What are the indicators (litimus ,mythly orange ) acids ,base or neutral ?

2 Answers
Sep 26, 2017

It is none of them.

Explanation:

Because they are used to indicate if a substance is acid, base or neutral. But there is a neutral litmus paper too. But usually they are none of them.

Oct 1, 2017

Methyl orange itself is base. In general, an indicator which changes color in acid solution is base and one which changes color in base is acid.

Explanation:

What you should remember is that any indicator itself (#In#, not indium in this post) has its own equilibrium point.

#HIn ⇌ H^+ + In^- #

Thus, the acidity constant for the indicator of the indicator #K_(a(In))# is obtained as follows:

#K_(a(In))=([H^+][In^-])/([HIn])#

When the solution has more acidity. i.e. [#H^+#] goes higher,
[#In^-#] will decrease. On the other hand, when the solution become more basic [#In^-#] will increase.

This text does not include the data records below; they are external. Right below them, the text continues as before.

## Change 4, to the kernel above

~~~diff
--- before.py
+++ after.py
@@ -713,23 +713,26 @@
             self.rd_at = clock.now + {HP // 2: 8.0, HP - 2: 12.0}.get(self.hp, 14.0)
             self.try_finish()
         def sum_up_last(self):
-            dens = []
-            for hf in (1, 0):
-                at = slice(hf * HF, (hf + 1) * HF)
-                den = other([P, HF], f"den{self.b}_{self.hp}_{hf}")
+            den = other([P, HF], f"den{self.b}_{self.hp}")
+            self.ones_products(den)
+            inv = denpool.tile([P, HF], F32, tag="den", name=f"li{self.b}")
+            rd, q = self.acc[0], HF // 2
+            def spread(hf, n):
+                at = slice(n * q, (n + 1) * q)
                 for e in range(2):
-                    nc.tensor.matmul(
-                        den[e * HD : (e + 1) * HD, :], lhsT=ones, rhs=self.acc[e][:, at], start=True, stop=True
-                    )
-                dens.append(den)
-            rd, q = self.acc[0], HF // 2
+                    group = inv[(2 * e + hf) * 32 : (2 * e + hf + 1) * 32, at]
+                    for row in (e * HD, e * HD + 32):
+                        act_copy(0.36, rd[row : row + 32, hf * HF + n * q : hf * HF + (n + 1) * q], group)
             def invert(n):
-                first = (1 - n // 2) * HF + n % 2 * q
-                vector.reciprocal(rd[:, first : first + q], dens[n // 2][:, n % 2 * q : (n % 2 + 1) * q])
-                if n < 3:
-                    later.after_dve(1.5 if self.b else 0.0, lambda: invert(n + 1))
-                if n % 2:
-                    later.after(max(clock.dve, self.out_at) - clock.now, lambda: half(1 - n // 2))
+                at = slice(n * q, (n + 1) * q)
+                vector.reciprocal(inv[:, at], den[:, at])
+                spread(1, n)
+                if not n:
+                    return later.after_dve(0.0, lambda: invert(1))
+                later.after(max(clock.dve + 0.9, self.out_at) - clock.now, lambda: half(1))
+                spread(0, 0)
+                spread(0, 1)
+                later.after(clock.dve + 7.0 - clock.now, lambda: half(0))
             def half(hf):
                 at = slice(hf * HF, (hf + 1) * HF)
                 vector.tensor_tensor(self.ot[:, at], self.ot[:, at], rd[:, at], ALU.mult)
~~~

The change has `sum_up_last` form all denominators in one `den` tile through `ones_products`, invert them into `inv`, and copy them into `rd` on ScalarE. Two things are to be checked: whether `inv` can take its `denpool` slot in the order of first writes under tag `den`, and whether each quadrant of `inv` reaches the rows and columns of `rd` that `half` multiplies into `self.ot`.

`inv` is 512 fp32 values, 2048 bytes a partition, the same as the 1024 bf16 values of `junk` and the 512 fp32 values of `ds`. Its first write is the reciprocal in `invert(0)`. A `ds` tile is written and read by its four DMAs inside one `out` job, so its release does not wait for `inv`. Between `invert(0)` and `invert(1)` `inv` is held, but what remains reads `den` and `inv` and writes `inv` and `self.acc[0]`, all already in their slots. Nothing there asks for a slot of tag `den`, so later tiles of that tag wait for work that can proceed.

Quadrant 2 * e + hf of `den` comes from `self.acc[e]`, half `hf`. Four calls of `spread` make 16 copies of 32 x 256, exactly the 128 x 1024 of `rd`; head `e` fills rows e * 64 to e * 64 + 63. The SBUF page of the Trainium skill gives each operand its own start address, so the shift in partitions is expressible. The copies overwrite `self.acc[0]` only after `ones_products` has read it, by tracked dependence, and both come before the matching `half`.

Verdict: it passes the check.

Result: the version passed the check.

Generally, unionized indicator #In# and ionized indicator #In^-# have diffrent color and this is how indicators works.

For example, Methyl orange changes its color from #color(red)(red)->color(orange)"orange"->color(gold)(yellow)# as #pH# changes from #3.1# to #4.4#.

Methyl orange itself is a base since it recieves #H^+# in low-#pH# (strongly acid) solution.

Similar things can be said about other indicators.